// what is a chord?
A chord is three or more notes played at the same time. Where melody is horizontal — notes one after another — harmony is vertical. Notes stacked on top of each other.
The most basic chord is a triad — three notes built by stacking every other note of a scale. Take C, skip D, take E, skip F, take G. That's a C major triad — C E G.
Major vs minor: Major chords sound bright and happy. Minor chords sound darker and more emotional. The difference is just one note — the middle note of the triad moves down by one half step to make it minor. C major = C E G. C minor = C E♭ G.
// chord progressions
A chord progression is a sequence of chords that repeats through a song. Most songs use the same 3–4 chords over and over. The chords are numbered using Roman numerals based on their position in the scale.

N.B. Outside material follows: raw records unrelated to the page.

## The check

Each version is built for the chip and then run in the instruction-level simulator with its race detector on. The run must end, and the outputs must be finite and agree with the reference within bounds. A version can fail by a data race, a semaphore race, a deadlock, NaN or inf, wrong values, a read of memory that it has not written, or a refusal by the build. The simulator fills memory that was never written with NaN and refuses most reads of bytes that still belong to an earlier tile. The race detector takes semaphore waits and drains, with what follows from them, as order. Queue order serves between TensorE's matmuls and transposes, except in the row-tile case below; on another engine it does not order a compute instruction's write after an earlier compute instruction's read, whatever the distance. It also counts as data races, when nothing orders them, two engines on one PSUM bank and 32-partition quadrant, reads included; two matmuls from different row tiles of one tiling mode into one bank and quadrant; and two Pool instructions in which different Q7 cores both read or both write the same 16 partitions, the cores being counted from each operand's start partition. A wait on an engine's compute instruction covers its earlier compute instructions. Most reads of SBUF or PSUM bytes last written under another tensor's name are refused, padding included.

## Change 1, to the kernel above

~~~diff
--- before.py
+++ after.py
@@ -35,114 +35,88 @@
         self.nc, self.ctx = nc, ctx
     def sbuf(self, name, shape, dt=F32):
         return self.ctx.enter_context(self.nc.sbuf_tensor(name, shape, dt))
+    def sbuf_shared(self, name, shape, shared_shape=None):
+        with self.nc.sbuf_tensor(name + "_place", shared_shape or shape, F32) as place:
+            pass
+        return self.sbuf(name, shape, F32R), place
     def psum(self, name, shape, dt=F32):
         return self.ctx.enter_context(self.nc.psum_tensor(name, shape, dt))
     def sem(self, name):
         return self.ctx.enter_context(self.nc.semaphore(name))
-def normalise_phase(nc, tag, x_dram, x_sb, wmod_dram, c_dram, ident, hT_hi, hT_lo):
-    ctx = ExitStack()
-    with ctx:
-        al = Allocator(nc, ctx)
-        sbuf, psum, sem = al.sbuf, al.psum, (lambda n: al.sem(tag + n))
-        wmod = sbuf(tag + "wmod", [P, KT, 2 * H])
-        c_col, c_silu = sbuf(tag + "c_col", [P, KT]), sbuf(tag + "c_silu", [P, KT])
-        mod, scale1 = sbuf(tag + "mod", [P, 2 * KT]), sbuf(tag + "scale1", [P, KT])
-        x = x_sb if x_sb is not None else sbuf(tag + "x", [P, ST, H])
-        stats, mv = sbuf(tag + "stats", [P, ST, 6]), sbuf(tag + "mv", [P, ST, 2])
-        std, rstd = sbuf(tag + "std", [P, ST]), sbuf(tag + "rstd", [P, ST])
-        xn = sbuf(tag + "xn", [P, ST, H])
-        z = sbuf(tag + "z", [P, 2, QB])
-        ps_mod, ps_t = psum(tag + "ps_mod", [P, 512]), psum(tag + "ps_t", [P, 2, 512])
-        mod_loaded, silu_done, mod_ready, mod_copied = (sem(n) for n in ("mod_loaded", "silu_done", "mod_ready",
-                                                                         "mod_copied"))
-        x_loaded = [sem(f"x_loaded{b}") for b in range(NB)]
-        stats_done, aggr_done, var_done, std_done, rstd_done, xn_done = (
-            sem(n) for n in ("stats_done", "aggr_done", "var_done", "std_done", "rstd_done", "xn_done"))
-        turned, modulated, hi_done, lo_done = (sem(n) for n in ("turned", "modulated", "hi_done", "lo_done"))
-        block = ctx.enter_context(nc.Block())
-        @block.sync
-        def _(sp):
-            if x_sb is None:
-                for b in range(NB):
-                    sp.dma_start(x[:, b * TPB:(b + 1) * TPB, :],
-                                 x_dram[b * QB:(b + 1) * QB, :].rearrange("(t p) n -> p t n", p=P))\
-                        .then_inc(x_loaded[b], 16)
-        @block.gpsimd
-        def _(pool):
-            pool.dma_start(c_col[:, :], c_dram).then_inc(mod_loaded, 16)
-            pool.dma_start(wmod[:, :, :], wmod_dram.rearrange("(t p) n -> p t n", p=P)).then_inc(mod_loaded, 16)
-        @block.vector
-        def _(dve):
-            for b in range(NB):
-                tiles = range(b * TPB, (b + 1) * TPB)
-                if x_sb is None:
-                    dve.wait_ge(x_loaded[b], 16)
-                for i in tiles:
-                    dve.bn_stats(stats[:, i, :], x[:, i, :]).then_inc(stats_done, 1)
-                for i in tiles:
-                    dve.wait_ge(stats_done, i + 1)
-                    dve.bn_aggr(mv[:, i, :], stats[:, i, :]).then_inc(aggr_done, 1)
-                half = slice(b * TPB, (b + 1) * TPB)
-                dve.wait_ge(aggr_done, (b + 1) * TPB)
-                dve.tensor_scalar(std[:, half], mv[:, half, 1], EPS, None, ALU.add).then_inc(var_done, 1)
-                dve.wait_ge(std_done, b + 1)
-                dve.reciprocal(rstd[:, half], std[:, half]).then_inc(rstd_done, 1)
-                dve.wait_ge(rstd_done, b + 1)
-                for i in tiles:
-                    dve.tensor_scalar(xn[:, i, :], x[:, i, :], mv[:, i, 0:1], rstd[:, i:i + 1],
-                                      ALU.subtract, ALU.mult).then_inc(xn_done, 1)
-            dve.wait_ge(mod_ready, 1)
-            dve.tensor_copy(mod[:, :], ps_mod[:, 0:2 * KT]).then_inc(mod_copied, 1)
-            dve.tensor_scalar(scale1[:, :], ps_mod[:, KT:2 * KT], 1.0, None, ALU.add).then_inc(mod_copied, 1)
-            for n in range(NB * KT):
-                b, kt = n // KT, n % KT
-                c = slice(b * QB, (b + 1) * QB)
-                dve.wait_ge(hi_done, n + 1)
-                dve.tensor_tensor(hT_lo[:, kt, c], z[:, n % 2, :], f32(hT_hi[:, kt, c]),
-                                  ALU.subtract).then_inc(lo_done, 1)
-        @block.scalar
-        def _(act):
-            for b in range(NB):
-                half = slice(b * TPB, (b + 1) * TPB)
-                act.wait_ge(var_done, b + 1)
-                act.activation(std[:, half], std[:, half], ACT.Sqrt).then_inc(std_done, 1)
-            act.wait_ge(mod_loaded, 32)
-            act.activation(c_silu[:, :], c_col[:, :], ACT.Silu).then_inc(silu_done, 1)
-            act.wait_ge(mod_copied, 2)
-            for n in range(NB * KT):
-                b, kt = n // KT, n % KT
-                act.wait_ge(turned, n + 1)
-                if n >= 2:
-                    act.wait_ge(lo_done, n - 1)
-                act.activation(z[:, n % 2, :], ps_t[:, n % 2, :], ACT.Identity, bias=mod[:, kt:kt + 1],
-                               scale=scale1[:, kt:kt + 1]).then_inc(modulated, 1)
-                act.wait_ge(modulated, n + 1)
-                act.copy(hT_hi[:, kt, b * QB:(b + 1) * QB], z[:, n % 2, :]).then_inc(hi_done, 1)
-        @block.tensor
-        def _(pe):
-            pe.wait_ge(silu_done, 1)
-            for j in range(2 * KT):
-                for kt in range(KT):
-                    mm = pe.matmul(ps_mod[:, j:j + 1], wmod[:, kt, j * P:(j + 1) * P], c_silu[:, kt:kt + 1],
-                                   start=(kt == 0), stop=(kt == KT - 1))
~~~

The most common progression in all of popular music is I – V – vi – IV. In C major that's C – G – Am – F. Thousands of hit songs use exactly this progression.
I = C major (C E G)
V = G major (G B D)
vi = A minor (A C E)
IV = F major (F A C)
// why harmony works
Certain notes vibrate in simple mathematical ratios with each other — 2:1, 3:2, 4:3. These ratios sound pleasing to the human ear. That's why a C major chord sounds resolved and stable, while a diminished chord sounds tense and unstable.
Harmony is about tension and release. You move away from the home chord to create tension, then return to release it. That journey is what gives music its emotional arc.
On your piano app, play these four chords slowly in order — C+E+G, then G+B+D, then A+C+E, then F+A+C. Repeat. You just played the I–V–vi–IV progression. Recognise it? You've heard it in hundreds of songs. Now you know why it works.